» **Exercise requirements**:
Scan the entries for "wmine". Every line that holds it is to be copied.

» **Stored data**:
────────────────
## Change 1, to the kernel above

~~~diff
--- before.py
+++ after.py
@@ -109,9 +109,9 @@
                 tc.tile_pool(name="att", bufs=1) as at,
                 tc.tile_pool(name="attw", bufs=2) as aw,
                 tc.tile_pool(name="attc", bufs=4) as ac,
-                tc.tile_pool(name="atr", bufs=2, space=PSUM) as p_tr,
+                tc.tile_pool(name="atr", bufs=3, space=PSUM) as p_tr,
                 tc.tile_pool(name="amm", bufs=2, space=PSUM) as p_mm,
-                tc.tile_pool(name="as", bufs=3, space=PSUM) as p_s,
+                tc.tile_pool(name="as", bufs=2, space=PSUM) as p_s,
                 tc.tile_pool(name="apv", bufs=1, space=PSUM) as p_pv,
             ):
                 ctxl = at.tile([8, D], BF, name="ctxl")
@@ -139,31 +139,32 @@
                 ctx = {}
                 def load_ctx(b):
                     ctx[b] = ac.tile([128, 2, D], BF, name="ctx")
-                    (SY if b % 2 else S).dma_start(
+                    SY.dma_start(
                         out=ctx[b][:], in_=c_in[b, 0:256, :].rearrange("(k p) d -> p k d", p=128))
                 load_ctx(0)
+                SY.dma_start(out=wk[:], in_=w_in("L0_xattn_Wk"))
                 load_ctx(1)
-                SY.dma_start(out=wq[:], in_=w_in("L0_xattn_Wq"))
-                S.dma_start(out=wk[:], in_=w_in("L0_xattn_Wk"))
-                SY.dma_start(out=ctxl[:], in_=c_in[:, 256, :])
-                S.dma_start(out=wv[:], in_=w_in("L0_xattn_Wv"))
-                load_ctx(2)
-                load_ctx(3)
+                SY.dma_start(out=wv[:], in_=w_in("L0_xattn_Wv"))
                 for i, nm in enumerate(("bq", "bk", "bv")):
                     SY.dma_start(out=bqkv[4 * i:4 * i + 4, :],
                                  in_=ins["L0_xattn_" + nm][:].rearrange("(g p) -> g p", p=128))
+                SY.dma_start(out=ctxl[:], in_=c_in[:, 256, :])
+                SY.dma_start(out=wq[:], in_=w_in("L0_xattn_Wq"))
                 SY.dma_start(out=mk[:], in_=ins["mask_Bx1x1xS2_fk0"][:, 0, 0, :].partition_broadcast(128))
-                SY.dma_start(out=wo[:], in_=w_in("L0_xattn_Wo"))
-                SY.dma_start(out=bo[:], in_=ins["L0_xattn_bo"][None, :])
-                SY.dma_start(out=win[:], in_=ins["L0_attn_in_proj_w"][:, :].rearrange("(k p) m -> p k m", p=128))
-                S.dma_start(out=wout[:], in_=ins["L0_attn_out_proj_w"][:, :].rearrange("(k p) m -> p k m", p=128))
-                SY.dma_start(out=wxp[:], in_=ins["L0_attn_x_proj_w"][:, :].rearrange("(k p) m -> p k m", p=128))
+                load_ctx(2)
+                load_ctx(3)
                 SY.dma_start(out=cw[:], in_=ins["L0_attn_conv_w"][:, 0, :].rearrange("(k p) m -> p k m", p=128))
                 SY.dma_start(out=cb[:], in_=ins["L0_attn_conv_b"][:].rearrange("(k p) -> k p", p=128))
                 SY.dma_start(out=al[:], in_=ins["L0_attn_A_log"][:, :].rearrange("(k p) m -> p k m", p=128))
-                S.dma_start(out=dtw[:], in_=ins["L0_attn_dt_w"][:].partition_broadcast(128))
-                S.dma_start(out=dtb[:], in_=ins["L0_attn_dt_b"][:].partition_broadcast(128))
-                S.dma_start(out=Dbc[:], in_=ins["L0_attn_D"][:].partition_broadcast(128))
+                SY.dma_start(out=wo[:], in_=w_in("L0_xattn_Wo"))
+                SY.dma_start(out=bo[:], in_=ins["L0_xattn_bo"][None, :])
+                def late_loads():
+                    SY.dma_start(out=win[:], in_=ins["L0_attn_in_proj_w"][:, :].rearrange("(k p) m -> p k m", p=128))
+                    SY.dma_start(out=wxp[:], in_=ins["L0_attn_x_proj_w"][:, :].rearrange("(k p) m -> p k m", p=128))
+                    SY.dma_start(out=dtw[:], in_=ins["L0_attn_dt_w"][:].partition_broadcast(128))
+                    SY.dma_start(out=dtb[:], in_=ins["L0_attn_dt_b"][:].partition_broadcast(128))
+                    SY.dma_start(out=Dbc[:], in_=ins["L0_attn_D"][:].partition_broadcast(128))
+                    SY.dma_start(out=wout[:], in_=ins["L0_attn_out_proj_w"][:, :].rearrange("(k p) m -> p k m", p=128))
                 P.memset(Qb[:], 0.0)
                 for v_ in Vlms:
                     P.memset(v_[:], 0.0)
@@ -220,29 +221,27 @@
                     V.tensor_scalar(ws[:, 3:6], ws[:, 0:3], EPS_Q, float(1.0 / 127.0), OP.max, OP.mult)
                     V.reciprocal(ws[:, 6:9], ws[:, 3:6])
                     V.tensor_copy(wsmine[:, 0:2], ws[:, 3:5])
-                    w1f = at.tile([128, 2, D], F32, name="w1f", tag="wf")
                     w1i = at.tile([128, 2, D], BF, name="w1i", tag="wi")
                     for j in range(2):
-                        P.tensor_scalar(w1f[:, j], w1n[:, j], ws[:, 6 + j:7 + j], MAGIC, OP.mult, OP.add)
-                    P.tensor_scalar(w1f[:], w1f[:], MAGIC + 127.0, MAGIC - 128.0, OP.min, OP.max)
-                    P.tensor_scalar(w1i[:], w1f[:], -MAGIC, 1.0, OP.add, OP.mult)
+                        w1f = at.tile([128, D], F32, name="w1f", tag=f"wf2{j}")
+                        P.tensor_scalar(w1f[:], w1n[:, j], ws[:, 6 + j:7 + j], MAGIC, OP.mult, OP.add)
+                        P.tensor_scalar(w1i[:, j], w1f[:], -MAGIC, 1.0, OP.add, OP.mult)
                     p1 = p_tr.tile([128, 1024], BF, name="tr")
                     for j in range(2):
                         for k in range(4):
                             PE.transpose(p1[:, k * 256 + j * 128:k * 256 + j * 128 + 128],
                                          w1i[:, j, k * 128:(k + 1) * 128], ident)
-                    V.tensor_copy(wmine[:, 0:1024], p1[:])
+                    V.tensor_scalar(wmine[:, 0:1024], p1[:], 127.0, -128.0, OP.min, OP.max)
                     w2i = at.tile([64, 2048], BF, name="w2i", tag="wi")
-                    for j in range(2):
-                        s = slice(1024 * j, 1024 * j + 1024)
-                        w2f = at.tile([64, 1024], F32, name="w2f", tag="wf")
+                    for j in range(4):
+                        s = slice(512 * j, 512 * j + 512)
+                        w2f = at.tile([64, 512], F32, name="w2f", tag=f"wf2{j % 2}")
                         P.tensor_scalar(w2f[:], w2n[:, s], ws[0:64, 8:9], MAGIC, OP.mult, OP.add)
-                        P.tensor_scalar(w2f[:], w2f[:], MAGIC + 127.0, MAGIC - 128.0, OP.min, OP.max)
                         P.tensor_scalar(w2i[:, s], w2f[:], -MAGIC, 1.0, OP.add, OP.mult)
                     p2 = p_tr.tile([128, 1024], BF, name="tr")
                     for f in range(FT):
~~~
────────────────
» **Answer for this exercise**:
-                    V.tensor_copy(wmine[:, 0:1024], p1[:])
+                    V.tensor_scalar(wmine[:, 0:1024], p1[:], 127.0, -128.0, OP.min, OP.max)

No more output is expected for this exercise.